The West Indian Manatee is important in many ways to Belize.  This animal adds to the country’s biological diversity; contributes to the health of our ecosystem and forms part of our tourism offering, as well as our cultural heritage.

 

Jamal Galvez

“Belize has the last strong hold of this population and there is no country that leads us in this. We need to protect this because we are known for his, like we are known for the second largest barrier reef. So, it is important for us because for tourists who want to see this species of manatee, Belize is the first option because it is one of the only places where you can see this species in its wild habitat; seeing its wild behavior and understanding its wild tendency. So, it is very critical in terms of biodiversity and manatees are a very important part of the ecosystem. They provide nutrients for fishes and crustaceans that we in terms feed on. That keeps our ecosystem flowing and balanced and if we take out manatees out of the ecosystem it can be detrimental not just for manatees but for many other species and including the tourism destination that we sell Belize as.

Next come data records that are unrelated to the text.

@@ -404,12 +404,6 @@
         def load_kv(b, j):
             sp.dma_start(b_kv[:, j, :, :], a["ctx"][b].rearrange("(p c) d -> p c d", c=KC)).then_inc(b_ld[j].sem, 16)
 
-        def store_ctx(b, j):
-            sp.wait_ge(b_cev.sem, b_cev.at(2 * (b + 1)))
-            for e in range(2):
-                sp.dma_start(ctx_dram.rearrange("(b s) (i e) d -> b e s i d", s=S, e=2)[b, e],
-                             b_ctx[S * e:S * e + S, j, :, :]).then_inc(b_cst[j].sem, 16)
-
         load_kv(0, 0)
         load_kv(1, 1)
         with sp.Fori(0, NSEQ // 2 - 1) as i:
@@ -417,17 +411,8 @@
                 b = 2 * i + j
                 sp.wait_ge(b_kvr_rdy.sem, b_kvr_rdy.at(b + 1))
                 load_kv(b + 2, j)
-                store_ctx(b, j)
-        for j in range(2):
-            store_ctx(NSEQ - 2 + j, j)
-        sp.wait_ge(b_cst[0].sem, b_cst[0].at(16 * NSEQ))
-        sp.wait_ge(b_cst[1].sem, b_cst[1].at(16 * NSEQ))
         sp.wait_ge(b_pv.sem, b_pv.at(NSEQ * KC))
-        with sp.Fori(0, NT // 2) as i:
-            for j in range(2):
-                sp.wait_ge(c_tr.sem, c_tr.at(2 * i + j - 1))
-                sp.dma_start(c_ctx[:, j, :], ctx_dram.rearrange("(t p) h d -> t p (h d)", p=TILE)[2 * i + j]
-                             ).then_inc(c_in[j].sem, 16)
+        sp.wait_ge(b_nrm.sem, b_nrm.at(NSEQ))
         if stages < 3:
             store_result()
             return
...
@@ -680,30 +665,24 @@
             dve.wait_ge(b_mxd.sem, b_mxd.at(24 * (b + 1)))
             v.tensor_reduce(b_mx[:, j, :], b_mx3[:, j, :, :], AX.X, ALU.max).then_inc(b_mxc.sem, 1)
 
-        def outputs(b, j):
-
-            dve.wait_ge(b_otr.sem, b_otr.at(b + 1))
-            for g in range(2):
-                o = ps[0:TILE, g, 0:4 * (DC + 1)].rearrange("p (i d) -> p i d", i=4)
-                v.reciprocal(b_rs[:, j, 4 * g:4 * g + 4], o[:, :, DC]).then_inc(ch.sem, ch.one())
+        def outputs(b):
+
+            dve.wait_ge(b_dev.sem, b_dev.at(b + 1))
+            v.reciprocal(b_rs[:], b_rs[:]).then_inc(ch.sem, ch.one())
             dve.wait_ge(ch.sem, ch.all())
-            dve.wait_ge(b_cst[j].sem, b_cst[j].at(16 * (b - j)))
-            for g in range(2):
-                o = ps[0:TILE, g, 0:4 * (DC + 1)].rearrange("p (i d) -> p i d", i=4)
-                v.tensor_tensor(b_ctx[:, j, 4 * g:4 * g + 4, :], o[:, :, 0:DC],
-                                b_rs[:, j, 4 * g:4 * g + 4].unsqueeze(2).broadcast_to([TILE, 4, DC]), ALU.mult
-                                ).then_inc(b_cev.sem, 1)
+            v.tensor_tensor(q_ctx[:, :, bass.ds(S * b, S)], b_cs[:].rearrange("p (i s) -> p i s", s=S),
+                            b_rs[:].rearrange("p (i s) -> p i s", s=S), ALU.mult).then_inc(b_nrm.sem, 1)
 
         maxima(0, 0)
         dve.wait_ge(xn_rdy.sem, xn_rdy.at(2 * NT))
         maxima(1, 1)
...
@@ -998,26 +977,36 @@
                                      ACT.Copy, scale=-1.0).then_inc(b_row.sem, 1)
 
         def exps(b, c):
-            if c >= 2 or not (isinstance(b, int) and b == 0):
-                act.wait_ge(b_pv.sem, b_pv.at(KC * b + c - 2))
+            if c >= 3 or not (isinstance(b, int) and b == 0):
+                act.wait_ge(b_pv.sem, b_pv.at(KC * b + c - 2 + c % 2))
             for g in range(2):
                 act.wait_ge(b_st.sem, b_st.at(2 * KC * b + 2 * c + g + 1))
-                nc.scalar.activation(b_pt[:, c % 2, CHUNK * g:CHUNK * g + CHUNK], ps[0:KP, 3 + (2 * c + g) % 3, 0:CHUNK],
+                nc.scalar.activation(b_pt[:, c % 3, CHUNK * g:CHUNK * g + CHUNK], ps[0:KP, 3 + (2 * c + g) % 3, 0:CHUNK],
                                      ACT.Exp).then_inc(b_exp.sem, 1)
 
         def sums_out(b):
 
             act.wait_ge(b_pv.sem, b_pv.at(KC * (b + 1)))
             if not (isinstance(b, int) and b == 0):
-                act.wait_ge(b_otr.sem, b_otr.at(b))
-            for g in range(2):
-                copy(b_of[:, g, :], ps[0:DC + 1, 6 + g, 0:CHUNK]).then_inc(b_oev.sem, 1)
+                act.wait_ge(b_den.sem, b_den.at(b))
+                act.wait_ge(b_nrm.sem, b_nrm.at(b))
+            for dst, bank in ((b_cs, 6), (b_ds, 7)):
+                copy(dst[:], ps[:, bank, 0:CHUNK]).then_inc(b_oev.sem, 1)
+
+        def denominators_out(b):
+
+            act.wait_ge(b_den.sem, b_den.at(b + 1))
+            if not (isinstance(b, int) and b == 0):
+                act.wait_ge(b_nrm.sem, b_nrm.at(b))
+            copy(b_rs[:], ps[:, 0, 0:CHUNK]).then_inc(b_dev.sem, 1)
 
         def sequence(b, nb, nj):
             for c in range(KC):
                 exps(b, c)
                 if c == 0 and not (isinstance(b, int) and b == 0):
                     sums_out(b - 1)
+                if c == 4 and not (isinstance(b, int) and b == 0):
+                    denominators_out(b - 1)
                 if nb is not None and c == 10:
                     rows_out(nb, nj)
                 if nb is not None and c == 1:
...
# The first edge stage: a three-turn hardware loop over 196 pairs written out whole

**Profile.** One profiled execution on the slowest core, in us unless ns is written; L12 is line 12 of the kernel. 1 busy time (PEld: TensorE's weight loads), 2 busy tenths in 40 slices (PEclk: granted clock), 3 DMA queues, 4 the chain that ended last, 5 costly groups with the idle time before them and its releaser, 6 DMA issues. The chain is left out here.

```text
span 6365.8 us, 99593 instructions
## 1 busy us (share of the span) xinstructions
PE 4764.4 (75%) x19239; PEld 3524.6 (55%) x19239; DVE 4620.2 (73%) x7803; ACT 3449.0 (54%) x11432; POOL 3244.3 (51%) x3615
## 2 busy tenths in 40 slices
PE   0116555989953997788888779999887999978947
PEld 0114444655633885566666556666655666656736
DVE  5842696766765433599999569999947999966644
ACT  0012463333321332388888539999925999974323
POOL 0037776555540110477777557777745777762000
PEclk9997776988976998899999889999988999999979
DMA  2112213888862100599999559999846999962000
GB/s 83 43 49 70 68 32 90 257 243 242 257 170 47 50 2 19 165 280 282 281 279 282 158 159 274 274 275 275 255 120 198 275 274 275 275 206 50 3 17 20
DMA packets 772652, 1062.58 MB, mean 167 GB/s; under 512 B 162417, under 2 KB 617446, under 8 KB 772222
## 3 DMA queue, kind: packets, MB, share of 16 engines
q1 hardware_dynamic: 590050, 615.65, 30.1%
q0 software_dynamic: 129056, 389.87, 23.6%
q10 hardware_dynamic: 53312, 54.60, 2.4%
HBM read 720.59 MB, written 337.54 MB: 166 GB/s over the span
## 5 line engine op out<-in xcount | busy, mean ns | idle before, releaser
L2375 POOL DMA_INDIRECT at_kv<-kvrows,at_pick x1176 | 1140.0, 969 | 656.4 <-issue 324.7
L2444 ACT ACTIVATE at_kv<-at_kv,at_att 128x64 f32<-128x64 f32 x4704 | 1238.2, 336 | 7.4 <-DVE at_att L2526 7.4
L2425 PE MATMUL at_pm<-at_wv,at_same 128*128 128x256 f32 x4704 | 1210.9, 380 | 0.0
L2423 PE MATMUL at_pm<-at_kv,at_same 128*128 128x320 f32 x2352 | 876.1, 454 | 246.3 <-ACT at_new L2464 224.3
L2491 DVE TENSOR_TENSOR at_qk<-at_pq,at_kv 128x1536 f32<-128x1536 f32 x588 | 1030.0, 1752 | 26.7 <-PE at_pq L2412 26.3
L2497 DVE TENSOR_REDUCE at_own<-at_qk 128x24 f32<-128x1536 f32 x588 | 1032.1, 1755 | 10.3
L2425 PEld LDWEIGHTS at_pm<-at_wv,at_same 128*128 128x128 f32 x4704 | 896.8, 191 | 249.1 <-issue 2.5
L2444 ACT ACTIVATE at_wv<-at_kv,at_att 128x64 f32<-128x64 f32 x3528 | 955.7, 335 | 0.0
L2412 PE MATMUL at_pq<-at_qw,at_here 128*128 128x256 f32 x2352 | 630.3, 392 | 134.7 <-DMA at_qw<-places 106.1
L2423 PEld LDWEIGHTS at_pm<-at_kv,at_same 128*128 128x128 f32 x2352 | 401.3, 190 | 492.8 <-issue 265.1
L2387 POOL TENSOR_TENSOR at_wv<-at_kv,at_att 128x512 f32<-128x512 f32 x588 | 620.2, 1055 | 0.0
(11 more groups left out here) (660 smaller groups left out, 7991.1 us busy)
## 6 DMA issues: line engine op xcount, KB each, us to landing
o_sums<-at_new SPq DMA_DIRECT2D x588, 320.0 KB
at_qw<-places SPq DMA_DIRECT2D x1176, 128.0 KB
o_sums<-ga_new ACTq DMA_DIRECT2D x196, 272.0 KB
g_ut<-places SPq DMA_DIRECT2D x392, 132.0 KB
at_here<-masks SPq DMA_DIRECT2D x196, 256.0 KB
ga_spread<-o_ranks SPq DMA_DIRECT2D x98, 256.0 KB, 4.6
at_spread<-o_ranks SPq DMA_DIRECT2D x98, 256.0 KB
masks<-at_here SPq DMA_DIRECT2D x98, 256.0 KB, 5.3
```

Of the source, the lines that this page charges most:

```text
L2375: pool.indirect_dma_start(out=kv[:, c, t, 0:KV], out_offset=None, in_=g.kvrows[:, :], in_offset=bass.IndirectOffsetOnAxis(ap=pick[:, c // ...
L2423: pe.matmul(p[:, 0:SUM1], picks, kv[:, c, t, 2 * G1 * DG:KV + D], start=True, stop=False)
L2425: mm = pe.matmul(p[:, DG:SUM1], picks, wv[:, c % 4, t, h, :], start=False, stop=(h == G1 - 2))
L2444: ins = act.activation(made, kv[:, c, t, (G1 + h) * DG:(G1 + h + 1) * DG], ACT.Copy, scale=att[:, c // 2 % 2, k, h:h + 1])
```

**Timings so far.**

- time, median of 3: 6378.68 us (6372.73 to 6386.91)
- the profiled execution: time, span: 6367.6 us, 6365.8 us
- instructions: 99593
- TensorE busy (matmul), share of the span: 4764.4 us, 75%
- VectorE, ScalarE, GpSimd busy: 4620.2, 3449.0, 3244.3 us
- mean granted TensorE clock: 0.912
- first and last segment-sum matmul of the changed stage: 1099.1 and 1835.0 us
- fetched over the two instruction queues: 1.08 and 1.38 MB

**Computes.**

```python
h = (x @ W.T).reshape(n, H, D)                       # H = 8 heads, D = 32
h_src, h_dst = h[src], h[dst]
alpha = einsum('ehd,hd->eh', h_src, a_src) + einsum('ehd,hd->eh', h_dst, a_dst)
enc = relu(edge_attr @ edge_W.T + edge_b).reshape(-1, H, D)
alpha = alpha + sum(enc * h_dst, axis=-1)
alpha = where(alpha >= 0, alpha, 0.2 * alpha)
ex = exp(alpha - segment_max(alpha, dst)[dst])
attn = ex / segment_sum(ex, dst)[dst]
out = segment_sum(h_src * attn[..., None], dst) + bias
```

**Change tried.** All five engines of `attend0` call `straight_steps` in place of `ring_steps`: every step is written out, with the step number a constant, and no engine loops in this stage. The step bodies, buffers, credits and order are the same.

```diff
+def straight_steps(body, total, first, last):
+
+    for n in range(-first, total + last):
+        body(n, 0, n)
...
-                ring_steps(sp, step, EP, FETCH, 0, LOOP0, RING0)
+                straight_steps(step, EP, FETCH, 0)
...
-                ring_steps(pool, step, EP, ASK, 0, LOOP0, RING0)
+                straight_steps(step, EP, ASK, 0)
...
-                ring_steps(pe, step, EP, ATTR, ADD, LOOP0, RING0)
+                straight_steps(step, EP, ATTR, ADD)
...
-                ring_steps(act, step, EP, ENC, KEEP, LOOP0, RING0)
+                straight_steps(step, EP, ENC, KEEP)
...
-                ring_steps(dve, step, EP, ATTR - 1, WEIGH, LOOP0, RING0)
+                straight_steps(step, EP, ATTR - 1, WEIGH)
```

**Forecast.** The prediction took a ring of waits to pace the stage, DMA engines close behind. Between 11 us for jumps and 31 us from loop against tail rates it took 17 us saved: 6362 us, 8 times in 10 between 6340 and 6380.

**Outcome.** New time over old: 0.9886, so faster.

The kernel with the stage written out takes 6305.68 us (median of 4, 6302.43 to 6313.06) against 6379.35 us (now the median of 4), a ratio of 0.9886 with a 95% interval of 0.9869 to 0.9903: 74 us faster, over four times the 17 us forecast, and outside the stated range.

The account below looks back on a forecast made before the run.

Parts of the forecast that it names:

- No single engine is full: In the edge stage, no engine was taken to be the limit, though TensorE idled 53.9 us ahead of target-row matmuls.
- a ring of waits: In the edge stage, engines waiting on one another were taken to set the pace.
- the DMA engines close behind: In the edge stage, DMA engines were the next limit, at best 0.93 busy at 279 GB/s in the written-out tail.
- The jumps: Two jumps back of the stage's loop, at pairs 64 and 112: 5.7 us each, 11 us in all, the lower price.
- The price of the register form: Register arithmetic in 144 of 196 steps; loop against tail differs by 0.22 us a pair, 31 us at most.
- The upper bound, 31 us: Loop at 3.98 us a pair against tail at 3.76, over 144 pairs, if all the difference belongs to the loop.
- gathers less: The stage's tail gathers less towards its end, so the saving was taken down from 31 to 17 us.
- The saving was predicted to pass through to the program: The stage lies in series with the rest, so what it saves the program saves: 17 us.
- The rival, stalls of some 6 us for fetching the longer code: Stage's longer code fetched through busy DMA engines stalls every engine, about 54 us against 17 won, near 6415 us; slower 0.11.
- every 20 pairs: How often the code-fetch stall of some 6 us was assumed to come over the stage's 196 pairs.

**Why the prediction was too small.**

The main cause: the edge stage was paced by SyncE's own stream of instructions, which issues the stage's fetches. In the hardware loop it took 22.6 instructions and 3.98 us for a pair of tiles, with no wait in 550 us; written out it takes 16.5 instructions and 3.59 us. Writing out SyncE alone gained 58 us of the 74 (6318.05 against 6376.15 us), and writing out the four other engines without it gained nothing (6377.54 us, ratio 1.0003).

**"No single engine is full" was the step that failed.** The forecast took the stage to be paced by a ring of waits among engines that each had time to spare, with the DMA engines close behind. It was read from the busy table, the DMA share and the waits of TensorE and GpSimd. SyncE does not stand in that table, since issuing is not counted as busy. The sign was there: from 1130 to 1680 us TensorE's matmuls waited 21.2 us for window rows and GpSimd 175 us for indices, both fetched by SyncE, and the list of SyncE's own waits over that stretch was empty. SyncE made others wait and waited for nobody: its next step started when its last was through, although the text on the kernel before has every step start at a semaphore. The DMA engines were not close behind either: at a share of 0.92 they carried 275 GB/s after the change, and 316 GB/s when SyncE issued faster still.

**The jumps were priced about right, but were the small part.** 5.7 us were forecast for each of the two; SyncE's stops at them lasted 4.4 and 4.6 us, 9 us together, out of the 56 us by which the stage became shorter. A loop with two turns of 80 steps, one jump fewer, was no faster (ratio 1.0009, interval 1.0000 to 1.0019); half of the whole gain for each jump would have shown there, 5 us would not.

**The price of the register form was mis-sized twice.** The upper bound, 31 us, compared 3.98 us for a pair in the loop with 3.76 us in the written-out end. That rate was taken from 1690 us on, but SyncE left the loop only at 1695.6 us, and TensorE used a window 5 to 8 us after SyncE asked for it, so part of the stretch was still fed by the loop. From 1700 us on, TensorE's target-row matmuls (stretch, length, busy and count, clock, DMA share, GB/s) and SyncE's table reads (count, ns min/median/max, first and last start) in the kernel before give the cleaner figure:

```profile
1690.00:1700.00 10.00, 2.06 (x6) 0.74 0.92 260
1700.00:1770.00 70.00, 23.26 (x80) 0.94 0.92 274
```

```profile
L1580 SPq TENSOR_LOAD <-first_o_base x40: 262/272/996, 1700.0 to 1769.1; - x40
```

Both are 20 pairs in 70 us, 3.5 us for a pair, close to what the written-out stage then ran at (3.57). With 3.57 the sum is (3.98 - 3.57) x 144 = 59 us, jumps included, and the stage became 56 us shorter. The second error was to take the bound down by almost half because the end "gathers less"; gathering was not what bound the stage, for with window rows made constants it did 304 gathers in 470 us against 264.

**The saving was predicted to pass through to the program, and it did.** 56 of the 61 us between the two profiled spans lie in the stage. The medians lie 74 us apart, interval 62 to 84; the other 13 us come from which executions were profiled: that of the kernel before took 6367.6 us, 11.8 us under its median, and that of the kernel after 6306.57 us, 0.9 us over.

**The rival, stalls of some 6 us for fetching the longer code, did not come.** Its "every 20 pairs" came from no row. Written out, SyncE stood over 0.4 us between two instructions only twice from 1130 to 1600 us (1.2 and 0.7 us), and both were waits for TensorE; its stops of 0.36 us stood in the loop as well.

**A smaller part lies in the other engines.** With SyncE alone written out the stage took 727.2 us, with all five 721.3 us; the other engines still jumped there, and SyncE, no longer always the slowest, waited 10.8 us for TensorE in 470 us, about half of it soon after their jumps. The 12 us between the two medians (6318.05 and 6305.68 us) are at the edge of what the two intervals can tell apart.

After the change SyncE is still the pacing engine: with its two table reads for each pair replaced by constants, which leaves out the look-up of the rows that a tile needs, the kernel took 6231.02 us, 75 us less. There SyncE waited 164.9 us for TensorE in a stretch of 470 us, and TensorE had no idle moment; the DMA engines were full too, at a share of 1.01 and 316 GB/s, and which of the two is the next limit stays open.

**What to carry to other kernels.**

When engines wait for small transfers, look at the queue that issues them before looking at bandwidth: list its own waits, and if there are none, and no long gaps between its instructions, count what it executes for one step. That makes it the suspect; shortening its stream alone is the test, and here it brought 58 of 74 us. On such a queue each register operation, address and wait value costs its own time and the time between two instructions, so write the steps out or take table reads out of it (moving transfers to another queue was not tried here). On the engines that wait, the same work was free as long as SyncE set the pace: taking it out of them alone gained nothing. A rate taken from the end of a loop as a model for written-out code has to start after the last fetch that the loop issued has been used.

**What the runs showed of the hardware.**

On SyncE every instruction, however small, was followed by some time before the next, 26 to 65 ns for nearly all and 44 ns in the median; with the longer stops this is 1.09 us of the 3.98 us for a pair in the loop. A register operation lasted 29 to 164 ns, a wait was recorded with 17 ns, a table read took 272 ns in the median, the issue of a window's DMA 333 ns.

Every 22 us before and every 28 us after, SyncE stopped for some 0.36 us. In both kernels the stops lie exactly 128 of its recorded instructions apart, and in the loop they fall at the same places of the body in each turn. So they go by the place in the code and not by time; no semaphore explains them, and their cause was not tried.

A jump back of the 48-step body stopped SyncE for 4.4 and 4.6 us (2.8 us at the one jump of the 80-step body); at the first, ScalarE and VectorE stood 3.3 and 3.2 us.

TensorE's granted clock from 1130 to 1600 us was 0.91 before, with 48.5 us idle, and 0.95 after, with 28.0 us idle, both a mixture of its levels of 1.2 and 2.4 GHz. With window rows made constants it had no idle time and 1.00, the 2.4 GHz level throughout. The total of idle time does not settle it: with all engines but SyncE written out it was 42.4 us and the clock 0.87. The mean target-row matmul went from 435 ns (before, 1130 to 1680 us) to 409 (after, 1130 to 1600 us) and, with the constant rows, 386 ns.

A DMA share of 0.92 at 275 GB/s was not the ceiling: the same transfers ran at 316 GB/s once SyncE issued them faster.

But the manatee numbers are going down as we continue to pick them up as carcasses in boat strikes. I don’t know how many more we need to lose for legislation to be put in place to protect this species.”

 

The manatees are commonly spotted around Belize City, Gales Point, Placencia, Seine Bight, Monkey River and other coastal communities. Most manatee deaths have been recorded in the Belize District because there is a large population of the animal in the Belize River. Jamal Galvez says they are lobbying for the protection of this area.

 

Jamal Galvez

“Belize City is the hot spot for manatees in regards to incidents because the area has a lot of manatees specifically around the river because manatees need fresh water, so they tend to congregate around this area but this is a heavily trafficked area due to tourism activities and very little regulation in place, patrols, monitoring and enforcement are lacking as well. So, it is a lot of unregulated boating activities that result into manatees being hit by boats. Placencia continues to be a critical area for manatees, specifically the Placencia lagoon, which is not protected. That area is very important to manatees and a lot of other species it serves as an important habit.  We need to start looking in terms of long term and stop thinking short term because these species will go extinct if we are thinking in that short term mind frame. We need better protection for this area, especially the Belize River. I have been lobbying to get protection for a while. The area is not only an area for manatees but it is actually the place we get our water from but there is no protection there. You can actually go and do whatever you want in that river.”

 

To Galvez’s disappointment, not many boaters are attending today’s workshop. But he says that they have seen small gains through the awareness efforts over the years.

 

Jamal Galvez

“We continue to emphasize, advertise, bring awareness and ask that boat captains show up to these workshops because it is critical for them to get the information because they are the ones driving the boat and they are ones breaching most of these regulations. There is not a mandate in place and so we continue to lobby the government to see if they can put something in place to see because every year we are going to continue to have this workshop and we are not going to make as much impact if we don’t have the relevant individuals here. We’re seeing some positive indications; small steps in the right direction. We are not seeing as close to what I expect it would have been over the years. However, having the workshop every year kind seems repetitive but it also serves as a refresher. I have seen six months after the workshop everybody is in compliance, but that six months after that nobody is in compliance or limited people are in compliance, so it shows that it needs to be done.”

 

Reporting for News Five, I’m Andrea Polanco.

 

Galvez says that the series of workshop are being funded by MarFund, Colombus Zoo, Harvest Caye and other donors.


Viewers please note: This Internet newscast is a verbatim transcript of our evening television newscast. Where speakers use Kriol, we attempt to faithfully reproduce the quotes using a standard spelling system.